UDS, you aren’t being particularly helpful, which is to say you aren’t being helpful at all.
We don’t really care about getting strawberry juice directly. We care about why it’s difficult to get strawberry juice pre-made, and why it’s so damned expensive when we can find the stuff.
Any monkey knows how to juice a strawberry, and, apparently, so do you. Good job. Just take that commentary someplace else.
Roland, I think it’s most directly related to a lack of demand. Very few people grew up drinking strawberry juice like they grew up with orange juice or apple juice, for example, and so few people would even think of looking for it.
But why is there no demand? Possibly because juice machines (at the industrial scale) don’t like working with pulpy food that reduces to slush. But oranges are pulpy and reduce to slush, and we can effectively make pulp-free orange juice (for heathen bastards ;)).
And this doesn’t tell us why strawberry juice is a common mixture in juice cocktails, or why strawberry wine is so popular, and yet we still have a time finding pure strawberry juice.
Maybe it’s related to how sweet strawberry juice is. Apples and oranges and even grapes probably have a lower sugar content than strawberries, and making a syrupy juice would go against the national palate. Or what the companies think the national palate is, which is the same thing. This sweetness would explain its presence in cocktails, since it would be an easy way to naturally sweeten otherwise tart or ascerbic drinks.

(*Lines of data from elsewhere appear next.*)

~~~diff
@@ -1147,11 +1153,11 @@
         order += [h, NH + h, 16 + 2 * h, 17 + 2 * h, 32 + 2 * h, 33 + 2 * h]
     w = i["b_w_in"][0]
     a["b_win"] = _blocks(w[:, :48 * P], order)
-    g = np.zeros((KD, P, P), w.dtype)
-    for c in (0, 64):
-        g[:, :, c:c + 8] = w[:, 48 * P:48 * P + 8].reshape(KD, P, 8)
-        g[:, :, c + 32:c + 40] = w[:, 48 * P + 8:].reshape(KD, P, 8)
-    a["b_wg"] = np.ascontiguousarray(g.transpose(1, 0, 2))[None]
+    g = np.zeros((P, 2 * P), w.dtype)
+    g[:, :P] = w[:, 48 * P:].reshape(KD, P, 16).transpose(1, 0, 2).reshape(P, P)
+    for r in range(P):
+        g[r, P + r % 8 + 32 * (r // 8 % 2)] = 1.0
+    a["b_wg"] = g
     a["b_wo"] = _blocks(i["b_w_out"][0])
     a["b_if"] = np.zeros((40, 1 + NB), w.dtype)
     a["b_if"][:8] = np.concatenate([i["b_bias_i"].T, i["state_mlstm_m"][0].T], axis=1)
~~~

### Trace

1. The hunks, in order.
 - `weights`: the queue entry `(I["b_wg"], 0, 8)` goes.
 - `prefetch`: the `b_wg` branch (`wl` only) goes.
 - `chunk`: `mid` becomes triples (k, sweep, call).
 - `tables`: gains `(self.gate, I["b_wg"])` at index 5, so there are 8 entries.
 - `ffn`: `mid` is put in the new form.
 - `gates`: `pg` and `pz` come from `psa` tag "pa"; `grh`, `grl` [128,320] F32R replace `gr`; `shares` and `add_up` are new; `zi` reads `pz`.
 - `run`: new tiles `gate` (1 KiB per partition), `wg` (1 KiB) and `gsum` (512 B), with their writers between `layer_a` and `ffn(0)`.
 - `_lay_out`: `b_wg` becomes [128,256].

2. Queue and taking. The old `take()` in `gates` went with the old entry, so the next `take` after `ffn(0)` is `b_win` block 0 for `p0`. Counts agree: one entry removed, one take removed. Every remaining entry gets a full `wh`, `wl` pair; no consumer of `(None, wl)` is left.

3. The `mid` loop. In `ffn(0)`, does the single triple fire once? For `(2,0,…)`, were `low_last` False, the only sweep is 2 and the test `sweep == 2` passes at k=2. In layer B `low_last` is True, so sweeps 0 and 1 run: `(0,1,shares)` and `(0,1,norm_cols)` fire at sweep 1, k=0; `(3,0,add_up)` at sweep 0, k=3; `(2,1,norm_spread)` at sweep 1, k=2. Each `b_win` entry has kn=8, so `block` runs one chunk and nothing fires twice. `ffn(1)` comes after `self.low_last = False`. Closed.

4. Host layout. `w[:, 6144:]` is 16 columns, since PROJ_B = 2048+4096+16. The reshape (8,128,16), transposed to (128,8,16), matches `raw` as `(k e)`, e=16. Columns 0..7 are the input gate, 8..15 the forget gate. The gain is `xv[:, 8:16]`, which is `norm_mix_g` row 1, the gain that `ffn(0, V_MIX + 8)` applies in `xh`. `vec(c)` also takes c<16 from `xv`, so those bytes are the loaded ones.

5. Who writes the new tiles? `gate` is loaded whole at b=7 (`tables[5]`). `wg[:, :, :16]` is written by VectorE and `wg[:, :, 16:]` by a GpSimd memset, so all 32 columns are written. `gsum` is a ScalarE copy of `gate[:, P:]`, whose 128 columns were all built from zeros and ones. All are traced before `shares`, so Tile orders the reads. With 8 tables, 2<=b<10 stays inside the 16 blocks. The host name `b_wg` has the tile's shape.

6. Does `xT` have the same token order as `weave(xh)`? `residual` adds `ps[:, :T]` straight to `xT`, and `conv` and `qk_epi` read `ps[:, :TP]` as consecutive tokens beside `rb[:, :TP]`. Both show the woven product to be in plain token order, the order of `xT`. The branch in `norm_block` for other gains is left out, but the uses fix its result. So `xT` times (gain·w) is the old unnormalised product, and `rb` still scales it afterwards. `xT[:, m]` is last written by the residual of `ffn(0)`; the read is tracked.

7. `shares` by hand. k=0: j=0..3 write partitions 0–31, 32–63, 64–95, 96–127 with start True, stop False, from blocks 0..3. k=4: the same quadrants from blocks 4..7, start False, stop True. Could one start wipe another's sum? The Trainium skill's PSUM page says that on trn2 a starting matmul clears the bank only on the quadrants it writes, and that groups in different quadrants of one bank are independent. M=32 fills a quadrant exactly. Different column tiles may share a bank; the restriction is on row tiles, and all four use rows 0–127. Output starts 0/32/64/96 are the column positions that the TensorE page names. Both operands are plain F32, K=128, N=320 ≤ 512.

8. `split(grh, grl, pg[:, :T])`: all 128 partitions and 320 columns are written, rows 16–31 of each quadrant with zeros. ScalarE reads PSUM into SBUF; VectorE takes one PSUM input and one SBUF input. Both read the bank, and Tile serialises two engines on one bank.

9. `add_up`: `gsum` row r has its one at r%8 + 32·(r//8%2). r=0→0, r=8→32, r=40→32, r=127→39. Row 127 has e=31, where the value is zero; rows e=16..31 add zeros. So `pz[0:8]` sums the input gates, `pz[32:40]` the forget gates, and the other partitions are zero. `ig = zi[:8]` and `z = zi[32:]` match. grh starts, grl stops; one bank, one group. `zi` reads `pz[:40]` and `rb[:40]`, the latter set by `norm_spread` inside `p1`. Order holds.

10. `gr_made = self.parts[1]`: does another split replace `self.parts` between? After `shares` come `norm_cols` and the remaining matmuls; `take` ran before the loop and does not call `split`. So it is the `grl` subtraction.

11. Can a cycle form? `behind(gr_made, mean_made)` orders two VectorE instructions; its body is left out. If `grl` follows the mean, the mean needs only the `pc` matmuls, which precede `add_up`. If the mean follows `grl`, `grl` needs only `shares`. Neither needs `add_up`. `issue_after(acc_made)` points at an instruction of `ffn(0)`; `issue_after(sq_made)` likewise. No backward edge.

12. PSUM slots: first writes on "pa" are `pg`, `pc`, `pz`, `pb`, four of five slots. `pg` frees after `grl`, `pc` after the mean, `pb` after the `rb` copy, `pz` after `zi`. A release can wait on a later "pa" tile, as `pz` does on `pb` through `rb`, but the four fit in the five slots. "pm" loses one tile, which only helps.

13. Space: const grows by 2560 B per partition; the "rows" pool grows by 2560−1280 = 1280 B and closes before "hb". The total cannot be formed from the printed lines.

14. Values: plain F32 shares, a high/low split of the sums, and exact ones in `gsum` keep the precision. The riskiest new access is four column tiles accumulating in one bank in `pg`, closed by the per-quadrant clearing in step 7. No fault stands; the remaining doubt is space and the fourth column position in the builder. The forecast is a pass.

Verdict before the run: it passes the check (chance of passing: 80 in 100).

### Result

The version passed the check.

So, the real reason? I’m guessing it’s why we eat (and don’t eat) a lot of things: historical accident ossified by the market economy. We are good at making things we know we want. (Too good, perhaps, to judge from reports on obesity.) We aren’t so good at making things we don’t know we want, because it requires an initial outlay that only a few companies can afford. And if those companies don’t see a good reason to invest in something, it won’t get done on a large enough scale to make it economically worthwhile.